Problem to work on —
Each line from the opening of the records that follow to the line with "write at ci = 3." needs to be written out exactly. Add nothing.

Information START

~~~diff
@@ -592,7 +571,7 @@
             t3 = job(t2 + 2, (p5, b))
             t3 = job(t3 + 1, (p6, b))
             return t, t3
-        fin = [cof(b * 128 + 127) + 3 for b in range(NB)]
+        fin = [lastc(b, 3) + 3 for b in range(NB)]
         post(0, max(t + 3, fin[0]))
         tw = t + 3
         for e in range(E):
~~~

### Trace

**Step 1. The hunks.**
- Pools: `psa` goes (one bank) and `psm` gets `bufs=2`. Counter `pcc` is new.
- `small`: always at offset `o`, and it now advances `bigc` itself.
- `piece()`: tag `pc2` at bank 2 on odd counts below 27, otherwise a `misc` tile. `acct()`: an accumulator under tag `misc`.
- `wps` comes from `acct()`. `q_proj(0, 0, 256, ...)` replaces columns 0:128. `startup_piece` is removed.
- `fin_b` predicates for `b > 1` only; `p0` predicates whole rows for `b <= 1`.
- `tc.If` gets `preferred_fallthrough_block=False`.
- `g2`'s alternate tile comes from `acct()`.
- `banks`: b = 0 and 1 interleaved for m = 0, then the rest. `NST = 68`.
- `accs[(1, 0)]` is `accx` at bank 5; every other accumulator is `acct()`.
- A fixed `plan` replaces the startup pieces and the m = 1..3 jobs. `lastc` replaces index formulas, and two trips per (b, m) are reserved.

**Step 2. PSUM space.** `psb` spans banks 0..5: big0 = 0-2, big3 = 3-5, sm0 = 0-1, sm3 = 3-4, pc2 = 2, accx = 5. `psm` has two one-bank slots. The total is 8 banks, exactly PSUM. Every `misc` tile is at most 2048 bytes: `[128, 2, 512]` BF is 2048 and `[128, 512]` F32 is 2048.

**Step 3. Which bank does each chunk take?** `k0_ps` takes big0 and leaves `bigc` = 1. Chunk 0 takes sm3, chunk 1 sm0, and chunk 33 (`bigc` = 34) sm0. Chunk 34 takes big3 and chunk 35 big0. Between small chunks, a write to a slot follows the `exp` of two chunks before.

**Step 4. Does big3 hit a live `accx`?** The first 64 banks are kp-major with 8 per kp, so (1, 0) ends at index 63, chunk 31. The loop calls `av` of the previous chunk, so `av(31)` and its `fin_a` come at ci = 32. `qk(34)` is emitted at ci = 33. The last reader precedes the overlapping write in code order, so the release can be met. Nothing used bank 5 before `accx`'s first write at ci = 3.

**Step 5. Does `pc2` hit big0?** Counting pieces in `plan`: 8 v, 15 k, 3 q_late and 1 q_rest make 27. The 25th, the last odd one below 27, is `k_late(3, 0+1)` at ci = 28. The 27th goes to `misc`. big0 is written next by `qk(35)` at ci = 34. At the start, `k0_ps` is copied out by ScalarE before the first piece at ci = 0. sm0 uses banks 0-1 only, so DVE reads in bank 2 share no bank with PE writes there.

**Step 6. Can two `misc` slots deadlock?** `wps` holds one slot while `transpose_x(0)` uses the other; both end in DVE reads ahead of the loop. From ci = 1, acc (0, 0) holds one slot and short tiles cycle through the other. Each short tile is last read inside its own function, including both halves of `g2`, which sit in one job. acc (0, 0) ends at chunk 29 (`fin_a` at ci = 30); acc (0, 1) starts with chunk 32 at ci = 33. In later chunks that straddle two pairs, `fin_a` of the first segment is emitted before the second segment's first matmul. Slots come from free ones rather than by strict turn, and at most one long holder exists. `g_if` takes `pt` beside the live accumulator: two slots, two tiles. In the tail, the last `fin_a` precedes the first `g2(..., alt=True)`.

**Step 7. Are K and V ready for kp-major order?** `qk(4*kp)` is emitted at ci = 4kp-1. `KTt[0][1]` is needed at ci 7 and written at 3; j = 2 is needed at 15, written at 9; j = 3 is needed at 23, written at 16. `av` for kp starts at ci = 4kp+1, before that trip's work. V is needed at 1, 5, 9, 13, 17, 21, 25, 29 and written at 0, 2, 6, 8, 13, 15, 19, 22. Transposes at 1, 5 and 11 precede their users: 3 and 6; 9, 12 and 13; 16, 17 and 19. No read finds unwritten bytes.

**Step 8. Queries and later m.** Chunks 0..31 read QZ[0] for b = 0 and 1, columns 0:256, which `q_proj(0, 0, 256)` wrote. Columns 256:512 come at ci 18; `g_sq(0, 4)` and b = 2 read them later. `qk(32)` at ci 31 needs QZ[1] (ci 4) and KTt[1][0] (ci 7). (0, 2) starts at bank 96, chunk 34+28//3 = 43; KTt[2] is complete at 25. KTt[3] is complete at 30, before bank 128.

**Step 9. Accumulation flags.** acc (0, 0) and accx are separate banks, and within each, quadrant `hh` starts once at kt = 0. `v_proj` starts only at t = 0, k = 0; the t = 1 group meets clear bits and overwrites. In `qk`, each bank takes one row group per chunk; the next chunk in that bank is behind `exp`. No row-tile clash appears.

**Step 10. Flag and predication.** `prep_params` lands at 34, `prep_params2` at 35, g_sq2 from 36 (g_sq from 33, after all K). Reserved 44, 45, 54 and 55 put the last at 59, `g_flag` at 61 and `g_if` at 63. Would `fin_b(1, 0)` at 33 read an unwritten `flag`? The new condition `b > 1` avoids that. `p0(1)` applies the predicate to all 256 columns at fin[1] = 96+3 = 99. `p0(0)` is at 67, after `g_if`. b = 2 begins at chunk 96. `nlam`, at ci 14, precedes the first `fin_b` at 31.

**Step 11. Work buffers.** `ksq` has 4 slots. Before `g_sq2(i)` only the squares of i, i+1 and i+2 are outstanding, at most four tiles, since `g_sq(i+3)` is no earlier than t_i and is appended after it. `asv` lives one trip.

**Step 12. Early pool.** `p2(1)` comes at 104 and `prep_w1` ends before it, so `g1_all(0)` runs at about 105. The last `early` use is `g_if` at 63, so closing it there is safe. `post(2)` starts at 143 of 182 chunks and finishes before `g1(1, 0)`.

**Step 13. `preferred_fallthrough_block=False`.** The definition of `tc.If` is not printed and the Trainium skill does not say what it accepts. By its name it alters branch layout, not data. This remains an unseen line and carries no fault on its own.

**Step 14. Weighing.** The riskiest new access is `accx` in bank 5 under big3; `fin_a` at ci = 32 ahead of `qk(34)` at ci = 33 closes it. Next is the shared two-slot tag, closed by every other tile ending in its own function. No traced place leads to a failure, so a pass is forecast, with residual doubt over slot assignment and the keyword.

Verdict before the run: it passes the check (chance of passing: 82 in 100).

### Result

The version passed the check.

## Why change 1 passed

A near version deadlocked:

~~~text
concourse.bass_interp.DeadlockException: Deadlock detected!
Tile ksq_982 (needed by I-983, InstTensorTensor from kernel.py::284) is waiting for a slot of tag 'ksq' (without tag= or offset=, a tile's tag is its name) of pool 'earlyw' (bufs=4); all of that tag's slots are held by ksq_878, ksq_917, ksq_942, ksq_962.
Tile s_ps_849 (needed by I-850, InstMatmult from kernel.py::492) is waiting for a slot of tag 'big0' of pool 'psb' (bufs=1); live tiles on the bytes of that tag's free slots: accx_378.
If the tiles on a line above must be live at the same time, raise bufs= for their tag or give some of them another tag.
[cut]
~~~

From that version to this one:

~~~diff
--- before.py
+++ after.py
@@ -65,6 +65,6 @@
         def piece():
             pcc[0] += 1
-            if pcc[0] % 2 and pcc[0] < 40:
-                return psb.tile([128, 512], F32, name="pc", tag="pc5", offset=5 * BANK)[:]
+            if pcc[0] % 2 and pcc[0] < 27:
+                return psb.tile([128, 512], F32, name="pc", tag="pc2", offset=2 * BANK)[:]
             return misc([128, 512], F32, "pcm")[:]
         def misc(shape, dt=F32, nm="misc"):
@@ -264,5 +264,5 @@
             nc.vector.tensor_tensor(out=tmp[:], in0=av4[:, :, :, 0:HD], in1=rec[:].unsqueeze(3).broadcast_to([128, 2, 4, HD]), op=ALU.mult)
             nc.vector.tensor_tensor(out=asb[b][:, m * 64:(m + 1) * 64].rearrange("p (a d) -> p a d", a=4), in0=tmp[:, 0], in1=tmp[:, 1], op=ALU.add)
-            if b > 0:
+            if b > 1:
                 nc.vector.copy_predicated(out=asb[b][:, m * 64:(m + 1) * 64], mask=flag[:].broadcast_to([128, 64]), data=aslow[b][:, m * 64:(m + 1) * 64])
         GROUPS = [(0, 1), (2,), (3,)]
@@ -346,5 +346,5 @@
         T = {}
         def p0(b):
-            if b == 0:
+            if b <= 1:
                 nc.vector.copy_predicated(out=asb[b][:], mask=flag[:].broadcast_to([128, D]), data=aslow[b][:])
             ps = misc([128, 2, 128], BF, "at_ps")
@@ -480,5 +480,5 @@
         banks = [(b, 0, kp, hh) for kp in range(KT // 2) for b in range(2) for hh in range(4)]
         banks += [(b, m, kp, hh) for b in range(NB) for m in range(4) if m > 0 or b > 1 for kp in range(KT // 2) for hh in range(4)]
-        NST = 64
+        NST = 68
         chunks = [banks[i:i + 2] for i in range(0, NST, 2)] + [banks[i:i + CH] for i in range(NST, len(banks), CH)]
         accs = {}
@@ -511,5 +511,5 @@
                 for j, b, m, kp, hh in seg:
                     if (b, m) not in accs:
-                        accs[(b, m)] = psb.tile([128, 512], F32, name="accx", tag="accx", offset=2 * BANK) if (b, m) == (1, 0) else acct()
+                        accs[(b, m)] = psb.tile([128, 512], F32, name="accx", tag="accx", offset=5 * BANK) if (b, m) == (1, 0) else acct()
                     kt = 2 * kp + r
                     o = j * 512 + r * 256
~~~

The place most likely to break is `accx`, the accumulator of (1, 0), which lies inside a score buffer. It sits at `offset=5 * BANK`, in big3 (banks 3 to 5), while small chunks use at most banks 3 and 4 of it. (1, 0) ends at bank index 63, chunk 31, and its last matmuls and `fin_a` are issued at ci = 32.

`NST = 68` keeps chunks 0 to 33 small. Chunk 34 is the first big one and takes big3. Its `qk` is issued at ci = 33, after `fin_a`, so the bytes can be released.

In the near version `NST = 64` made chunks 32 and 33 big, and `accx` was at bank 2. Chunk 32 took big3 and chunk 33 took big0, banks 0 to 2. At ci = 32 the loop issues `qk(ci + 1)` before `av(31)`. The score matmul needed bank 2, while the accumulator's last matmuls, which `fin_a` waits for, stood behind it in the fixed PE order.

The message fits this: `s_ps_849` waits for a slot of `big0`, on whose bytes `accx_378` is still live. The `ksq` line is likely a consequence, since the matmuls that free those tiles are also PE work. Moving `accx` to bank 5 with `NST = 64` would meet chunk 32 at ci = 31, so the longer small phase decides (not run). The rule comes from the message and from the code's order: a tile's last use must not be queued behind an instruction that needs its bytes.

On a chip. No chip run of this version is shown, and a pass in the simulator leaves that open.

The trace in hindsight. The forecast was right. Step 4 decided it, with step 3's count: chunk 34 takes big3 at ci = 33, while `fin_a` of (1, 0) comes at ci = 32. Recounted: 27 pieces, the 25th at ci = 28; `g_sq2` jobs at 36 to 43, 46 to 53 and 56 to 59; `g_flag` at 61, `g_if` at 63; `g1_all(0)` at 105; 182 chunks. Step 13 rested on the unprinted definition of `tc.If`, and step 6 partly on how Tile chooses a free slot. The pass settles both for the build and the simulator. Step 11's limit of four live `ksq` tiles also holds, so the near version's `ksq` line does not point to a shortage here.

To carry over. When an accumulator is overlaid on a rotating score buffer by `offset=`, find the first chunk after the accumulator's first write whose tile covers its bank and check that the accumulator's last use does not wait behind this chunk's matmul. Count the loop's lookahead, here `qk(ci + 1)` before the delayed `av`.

Information END

Expected answer —
~~~diff
@@ -592,7 +571,7 @@
             t3 = job(t2 + 2, (p5, b))
             t3 = job(t3 + 1, (p6, b))
             return t, t3
-        fin = [cof(b * 128 + 127) + 3 for b in range(NB)]
+        fin = [lastc(b, 3) + 3 for b in range(NB)]
         post(0, max(t + 3, fin[0]))
         tw = t + 3
         for e in range(E):
~~~

### Trace

**Step 1. The hunks.**
- Pools: `psa` goes (one bank) and `psm` gets `bufs=2`. Counter `pcc` is new.
- `small`: always at offset `o`, and it now advances `bigc` itself.
- `piece()`: tag `pc2` at bank 2 on odd counts below 27, otherwise a `misc` tile. `acct()`: an accumulator under tag `misc`.
- `wps` comes from `acct()`. `q_proj(0, 0, 256, ...)` replaces columns 0:128. `startup_piece` is removed.
- `fin_b` predicates for `b > 1` only; `p0` predicates whole rows for `b <= 1`.
- `tc.If` gets `preferred_fallthrough_block=False`.
- `g2`'s alternate tile comes from `acct()`.
- `banks`: b = 0 and 1 interleaved for m = 0, then the rest. `NST = 68`.
- `accs[(1, 0)]` is `accx` at bank 5; every other accumulator is `acct()`.
- A fixed `plan` replaces the startup pieces and the m = 1..3 jobs. `lastc` replaces index formulas, and two trips per (b, m) are reserved.

**Step 2. PSUM space.** `psb` spans banks 0..5: big0 = 0-2, big3 = 3-5, sm0 = 0-1, sm3 = 3-4, pc2 = 2, accx = 5. `psm` has two one-bank slots. The total is 8 banks, exactly PSUM. Every `misc` tile is at most 2048 bytes: `[128, 2, 512]` BF is 2048 and `[128, 512]` F32 is 2048.

**Step 3. Which bank does each chunk take?** `k0_ps` takes big0 and leaves `bigc` = 1. Chunk 0 takes sm3, chunk 1 sm0, and chunk 33 (`bigc` = 34) sm0. Chunk 34 takes big3 and chunk 35 big0. Between small chunks, a write to a slot follows the `exp` of two chunks before.

**Step 4. Does big3 hit a live `accx`?** The first 64 banks are kp-major with 8 per kp, so (1, 0) ends at index 63, chunk 31. The loop calls `av` of the previous chunk, so `av(31)` and its `fin_a` come at ci = 32. `qk(34)` is emitted at ci = 33. The last reader precedes the overlapping write in code order, so the release can be met. Nothing used bank 5 before `accx`'s first write at ci = 3.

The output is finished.